In illo témpore: Dixit Jesus turbis Judæórum: Ego vado, et quærétis me, et in peccáto vestro moriémini. Quo ego vado, vos non potéstis veníre. Dicébant ergo Judǽi: Numquid interfíciet semetípsum, quia dixit: Quo ego vado, vos non potéstis veníre? Et dicébat eis: Vos de deórsum estis, ego de supérnis sum. Vos de mundo hoc estis, ego non sum de hoc mundo. Dixi ergo vobis, quia moriémini in peccátis vestris: si enim non credidéritis, quia ego sum, moriémini in peccáto vestro. Dicébant ergo ei: Tu quis es? Dixit eis Jesus: Princípium, qui et loquor vobis. Multa habeo de vobis loqui et judicáre. Sed qui me misit, verax est: et ego quæ audívi ab eo, hæc loquor in mundo. Et non cognovérunt, quia Patrem ejus dicébat Deum. Dixit ergo eis Jesus: Cum exaltavéritis Fílium hóminis, tunc cognoscétis quia ego sum, et a meípso fácio nihil: sed, sicut dócuit me Pater, hæc loquor: et qui me misit, mecum est, et non relíquit me solum: quia ego, quæ plácita sunt ei, fácio semper.
Les dijo Jesús en otra ocasión: Yo me voy, y vosotros me buscaréis, y vendréis a morir en vuestro pecado. Adonde yo voy, no podéis venir vosotros. A esto decían los judíos: ¿Tal vez querrá matarse a sí mismo, y por eso dice: Adonde yo voy, no podéis venir vosotros?

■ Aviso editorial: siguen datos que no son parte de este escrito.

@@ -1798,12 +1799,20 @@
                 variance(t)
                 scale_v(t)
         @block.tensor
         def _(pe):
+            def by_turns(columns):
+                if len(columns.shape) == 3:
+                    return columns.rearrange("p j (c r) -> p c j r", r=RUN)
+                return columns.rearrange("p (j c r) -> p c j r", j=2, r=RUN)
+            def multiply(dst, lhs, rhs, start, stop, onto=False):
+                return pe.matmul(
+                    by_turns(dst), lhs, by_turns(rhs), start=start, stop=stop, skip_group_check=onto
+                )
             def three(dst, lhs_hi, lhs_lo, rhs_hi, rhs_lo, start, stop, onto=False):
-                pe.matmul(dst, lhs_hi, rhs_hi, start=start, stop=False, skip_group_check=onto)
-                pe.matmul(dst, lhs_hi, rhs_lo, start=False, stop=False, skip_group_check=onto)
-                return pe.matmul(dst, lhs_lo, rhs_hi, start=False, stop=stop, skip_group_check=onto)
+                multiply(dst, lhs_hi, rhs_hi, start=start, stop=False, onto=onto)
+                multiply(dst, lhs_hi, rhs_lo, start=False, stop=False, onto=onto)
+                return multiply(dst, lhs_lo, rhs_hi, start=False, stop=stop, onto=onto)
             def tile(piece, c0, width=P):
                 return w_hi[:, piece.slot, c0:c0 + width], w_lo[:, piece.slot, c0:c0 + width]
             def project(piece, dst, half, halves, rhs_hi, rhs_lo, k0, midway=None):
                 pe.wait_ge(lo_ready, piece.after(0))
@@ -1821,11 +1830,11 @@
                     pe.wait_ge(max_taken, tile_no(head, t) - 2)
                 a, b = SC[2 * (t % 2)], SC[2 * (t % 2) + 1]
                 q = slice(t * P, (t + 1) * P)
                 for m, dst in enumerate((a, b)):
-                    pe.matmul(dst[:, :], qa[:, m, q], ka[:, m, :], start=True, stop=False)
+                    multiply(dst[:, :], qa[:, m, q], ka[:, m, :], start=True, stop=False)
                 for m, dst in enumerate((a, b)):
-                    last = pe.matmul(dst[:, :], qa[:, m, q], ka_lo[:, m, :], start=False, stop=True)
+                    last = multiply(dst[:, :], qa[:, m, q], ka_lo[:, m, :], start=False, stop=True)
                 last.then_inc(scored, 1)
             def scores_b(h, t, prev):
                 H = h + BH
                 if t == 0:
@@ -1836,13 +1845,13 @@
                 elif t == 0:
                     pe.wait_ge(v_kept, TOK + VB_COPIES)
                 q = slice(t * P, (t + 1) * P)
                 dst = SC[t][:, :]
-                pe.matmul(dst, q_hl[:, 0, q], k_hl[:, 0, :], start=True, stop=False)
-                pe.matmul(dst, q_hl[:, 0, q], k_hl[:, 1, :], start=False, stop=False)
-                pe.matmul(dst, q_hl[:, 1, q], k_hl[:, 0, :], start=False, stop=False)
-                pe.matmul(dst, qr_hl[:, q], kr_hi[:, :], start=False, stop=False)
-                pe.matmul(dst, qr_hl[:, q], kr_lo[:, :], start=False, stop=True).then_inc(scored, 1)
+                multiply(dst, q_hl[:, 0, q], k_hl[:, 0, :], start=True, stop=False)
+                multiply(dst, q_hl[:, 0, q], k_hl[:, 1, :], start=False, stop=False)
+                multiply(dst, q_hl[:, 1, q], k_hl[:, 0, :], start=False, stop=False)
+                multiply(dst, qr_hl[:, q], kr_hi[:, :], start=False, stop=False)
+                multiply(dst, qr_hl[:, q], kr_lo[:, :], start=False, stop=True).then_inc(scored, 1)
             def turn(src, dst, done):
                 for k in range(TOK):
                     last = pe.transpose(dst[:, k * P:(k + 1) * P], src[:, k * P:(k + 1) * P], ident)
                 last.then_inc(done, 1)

Y Jesús proseguía diciéndoles: Vosotros sois de acá abajo, yo soy de arriba: Vosotros sois de este mundo, yo no soy de este mundo. Con razón os he dicho que moriréis en vuestros pecados; porque si no creyereis ser yo lo que soy, moriréis en vuestro pecado. Le replicaban: ¿Pues quién eres tú? Les respondió Jesús: Yo soy el principio de todas las cosas, el mismo que os estoy hablando. Muchas cosas tengo que decir y condenar en cuanto a vosotros; como quiera, el que me ha enviado, es veraz; y yo sólo hablo en el mundo las cosas que le oí a él. Ellos no echaban de ver que decía que Dios era su Padre. Por tanto Jesús les dijo: Cuando hayáis levantado en alto al Hijo del hombre, entonces conoceréis quién soy yo, y que nada hago de mí mismo, sino que hablo lo que mi Padre me ha enseñado. Y el que me ha enviado está siempre conmigo, y no me ha dejado solo; porque yo hago siempre lo que es de su agrado. [Torres Amat]
Ofertorio (Ps. 15, 7; 15, 8)
Benedícam Dóminum, qui tríbuit mihi intelléctum: providébam Dóminum in conspéctu meo semper: quóniam a dextris est mihi, ne commóvear.
Alabaré, pues, al Señor, que me ha dado este entendimiento; a lo cual, aun durante la noche, mi corazón me excitaba. Yo contemplaba siempre al Señor delante de mí, como quien está a mi diestra para sostenerme. [Torres Amat]
Secreta
Hæc hóstia, Dómine, placatiónis et laudis, tua nos protectióne dignos effíciat.
Esta hostia de propiciación y de alabanza, Señor, nos haga dignos de vuestra protección.
Comunión (Ps. 8, 2)
Dómine, Dóminus noster, quam admirábile est nomen tuum in univérsa terra!
Oh Señor, soberano dueño nuestro, ¡cuán admirable es tu santo Nombre en toda la tierra! Porque tu majestad se ve ensalzada sobre los cielos. [Torres Amat]
Poscomunión
Hæc nos commúnio, Dómine, purget a crímine: et cœléstis remédii fáciat esse consórtes.
Esta comunión, Señor, nos purifique del pecado y nos haga partícipes del remedio celestial.